Das Rinderhaltungs- und Betreuungsverbot ist auch ansonsten nicht unverhältnismäßig, der Antragsteller mag bei einer relevanten Veränderung der Sachlage die Aufhebung der Verfügung beim Antragsgegner beantragen. Denn nach § 16a Abs. 1 Satz 2 Nr. 3 Halbs. 2 TierSchG kann ihm auf Antrag das Halten oder Betreuen von Rindern wieder gestattet werden, wenn der Grund für die Annahme weiterer Zuwiderhandlungen entfallen ist und ein individueller Lernprozess festgestellt werden kann (vgl. BayVGH, B.v. 28.3.2019 – 23 C 19.134 – m.w.N.; BayVGH, B.v. 23.11.2018 – 9 ZB 16.2467 – juris Rn. 9; OVG MV, B.v. 1.3.2016 – 1 M 470/15 – juris Rn. 31). Eine zeitliche Befristung des Verbots ist daher entgegen der Forderung des Antragstellers weder erforderlich noch zulässig, da die zeitliche Befristung zu einer Umgehung der gesetzlichen Voraussetzungen für die Wiedergestattung gem. § 16a Abs. 1 Satz 2 Nr. 3 Halbs. 2 TierSchG führen würde. Die hier maßgebliche Vorschrift des § 16a Abs. 1 Satz 2 Nr. 3 TierSchG sieht ein getrenntes Untersagungs- und Wiedergestattungsverfahren vor. In derartigen getrennten Verfahren muss sich der Betroffene darauf verweisen lassen, etwaige nachhaltige Verbesserungen in der Sach- und Rechtslage zu seinen Gunsten in einem dem Untersagungsverfahren nachfolgenden gesonderten Wiedergestattungsverfahren geltend zu machen (vgl. BVerwG, U.v. 15.4.2015 – 8 C 6.14 – juris, Rn.15 zum Gewerberecht; OVG Lüneburg, U.v. 20.4.2016 – 11 LB 29/15 – juris Rn. 35). Dem Umstand, dass das Verbot auf Dauer angelegt ist, wird in einem erfolgreichen Wiedergestattungsverfahren dadurch Rechnung getragen, dass das Verbot mit Wirkung für die Zukunft aufgehoben wird (vgl. OVG Lüneburg, a.a.O.).

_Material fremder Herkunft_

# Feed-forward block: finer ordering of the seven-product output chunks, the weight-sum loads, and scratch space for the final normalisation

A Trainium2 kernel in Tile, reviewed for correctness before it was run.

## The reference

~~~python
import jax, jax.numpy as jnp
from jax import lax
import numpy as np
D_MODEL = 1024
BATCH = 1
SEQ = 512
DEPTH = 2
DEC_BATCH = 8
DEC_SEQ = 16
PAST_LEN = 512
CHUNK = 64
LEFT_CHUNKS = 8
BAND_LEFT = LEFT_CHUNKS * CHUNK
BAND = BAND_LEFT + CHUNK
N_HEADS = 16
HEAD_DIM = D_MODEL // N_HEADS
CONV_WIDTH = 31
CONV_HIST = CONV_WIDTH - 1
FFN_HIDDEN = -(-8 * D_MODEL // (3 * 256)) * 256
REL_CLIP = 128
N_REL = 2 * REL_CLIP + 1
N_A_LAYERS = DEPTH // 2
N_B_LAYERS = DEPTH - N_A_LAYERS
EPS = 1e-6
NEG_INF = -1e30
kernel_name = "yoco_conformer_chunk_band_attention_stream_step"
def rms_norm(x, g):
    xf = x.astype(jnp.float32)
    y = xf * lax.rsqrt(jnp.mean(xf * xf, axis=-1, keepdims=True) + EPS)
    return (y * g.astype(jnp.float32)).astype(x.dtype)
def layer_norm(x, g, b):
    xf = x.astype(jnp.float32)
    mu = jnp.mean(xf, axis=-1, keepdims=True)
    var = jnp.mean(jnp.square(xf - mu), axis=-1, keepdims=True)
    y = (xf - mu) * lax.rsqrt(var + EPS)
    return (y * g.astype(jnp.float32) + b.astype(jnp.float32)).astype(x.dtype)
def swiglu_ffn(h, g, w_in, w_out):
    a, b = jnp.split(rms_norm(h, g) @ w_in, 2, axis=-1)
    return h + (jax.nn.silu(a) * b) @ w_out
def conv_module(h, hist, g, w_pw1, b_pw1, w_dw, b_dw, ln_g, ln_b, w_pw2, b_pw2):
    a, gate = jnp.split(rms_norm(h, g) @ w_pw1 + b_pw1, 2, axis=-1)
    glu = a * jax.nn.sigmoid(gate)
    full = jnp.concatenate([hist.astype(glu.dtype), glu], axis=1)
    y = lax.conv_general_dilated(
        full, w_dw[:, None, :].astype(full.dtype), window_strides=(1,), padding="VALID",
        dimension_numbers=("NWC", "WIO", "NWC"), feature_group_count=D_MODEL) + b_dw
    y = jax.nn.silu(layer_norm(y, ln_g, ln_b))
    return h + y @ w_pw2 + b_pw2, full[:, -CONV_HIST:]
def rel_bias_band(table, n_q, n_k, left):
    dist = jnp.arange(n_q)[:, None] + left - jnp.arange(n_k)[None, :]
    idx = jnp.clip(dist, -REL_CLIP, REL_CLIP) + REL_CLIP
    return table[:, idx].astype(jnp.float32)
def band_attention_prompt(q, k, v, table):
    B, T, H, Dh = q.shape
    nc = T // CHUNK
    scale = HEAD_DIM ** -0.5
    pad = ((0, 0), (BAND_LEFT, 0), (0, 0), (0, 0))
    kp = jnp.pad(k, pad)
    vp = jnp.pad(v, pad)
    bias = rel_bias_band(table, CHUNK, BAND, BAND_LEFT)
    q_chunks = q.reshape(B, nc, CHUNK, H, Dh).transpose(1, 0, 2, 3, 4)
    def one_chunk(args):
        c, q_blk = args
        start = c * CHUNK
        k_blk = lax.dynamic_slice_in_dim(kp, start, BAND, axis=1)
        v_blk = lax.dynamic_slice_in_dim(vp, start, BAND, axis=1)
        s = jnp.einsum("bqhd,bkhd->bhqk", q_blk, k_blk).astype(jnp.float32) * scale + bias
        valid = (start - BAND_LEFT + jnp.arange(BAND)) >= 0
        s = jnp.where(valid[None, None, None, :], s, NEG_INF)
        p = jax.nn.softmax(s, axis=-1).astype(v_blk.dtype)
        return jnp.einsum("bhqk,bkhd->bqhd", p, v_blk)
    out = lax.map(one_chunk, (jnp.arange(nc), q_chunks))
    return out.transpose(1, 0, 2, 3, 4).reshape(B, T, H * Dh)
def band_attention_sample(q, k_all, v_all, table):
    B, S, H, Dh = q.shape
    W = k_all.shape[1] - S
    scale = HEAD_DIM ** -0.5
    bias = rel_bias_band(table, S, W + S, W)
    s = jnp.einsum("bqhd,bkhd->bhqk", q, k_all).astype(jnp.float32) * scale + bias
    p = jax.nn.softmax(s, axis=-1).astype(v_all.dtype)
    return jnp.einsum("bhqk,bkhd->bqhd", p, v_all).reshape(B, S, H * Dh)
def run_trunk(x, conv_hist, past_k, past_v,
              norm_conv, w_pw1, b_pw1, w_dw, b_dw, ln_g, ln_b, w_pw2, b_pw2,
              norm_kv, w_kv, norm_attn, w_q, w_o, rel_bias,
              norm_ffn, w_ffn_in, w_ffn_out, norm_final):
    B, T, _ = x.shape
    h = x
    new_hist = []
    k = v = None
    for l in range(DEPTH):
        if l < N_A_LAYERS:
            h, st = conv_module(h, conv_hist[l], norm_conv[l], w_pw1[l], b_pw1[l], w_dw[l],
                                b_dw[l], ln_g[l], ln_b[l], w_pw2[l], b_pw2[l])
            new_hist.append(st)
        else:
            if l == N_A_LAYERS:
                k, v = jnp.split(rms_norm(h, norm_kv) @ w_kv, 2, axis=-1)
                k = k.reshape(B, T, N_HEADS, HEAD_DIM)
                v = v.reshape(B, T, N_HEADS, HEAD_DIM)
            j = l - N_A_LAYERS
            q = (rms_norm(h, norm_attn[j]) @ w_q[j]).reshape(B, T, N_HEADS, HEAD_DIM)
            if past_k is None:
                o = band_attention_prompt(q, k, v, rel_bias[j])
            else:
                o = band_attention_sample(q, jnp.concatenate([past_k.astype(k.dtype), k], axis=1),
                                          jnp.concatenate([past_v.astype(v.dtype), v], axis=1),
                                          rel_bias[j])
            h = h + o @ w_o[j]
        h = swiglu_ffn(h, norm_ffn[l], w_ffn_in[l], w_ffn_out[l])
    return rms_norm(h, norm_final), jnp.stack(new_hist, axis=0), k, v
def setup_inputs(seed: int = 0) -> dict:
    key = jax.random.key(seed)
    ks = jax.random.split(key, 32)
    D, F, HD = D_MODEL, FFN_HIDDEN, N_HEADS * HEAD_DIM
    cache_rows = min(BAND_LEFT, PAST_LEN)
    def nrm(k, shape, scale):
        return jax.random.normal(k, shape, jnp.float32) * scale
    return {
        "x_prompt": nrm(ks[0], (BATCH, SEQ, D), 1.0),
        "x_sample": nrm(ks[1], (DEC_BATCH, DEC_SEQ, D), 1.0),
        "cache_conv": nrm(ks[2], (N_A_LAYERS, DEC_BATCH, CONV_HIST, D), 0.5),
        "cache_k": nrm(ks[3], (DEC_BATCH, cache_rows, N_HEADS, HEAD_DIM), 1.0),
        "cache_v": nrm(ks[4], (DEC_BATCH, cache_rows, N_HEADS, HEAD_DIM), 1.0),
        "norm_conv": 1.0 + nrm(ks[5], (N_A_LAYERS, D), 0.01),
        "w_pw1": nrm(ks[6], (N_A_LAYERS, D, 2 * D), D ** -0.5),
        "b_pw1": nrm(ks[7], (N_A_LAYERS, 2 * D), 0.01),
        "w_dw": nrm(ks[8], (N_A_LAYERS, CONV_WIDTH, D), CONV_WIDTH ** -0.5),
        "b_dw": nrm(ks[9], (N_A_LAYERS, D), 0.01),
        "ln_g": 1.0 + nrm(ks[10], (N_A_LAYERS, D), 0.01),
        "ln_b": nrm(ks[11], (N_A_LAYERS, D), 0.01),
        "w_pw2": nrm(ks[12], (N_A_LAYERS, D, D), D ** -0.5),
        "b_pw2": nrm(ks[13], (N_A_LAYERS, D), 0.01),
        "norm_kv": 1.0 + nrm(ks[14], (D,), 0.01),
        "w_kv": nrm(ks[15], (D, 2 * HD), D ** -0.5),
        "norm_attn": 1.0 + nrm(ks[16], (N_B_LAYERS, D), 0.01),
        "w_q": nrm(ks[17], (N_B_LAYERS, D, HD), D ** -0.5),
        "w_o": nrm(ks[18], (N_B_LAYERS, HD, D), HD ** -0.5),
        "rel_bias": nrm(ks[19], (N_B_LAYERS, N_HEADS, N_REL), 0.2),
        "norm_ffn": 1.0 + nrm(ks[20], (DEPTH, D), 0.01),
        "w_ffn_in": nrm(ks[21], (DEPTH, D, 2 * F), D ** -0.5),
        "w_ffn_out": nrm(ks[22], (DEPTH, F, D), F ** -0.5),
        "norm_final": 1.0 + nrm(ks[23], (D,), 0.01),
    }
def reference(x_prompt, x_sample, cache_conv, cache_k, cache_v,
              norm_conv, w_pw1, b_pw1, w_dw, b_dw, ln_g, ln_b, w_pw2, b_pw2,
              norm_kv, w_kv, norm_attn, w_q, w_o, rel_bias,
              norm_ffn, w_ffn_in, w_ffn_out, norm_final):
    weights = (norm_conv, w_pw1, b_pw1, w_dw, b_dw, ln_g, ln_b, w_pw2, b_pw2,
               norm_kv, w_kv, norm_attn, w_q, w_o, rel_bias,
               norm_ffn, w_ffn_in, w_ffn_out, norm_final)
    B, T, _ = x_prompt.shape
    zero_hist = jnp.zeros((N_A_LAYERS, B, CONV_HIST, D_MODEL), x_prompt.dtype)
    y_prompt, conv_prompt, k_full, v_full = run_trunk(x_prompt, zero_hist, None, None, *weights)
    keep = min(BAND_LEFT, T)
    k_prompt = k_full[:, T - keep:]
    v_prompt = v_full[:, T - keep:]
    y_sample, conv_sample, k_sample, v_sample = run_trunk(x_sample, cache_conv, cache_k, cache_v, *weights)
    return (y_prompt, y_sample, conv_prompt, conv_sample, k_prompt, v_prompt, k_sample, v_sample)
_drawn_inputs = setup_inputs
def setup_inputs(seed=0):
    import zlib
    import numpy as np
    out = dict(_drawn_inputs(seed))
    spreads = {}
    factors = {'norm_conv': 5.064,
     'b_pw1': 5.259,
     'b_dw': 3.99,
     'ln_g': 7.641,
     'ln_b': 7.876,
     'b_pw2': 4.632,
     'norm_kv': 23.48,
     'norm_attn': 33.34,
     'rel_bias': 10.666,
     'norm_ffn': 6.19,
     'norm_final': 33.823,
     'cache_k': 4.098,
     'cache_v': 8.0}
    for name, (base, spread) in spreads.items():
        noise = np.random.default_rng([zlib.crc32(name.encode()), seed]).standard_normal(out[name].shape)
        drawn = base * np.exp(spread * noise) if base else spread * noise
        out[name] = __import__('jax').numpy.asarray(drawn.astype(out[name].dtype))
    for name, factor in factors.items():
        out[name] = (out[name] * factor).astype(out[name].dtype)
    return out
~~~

b) Im Übrigen tritt die Beschwerde dem Beschluss des Verwaltungsgerichts, insbesondere der im Bescheid des Landratsamts vom 30. Januar 2019 erlassenen Ziffer 3.1, nicht entgegen.
2. Die Kostenentscheidung beruht auf § 154 Abs. 2 VwGO.
Die Streitwertfestsetzung beruht auf § 47 Abs. 1, § 53 Abs. 2 Nr. 2, § 52 Abs. 1 GKG.
Dieser Beschluss ist unanfechtbar (§ 152 Abs. 1 VwGO).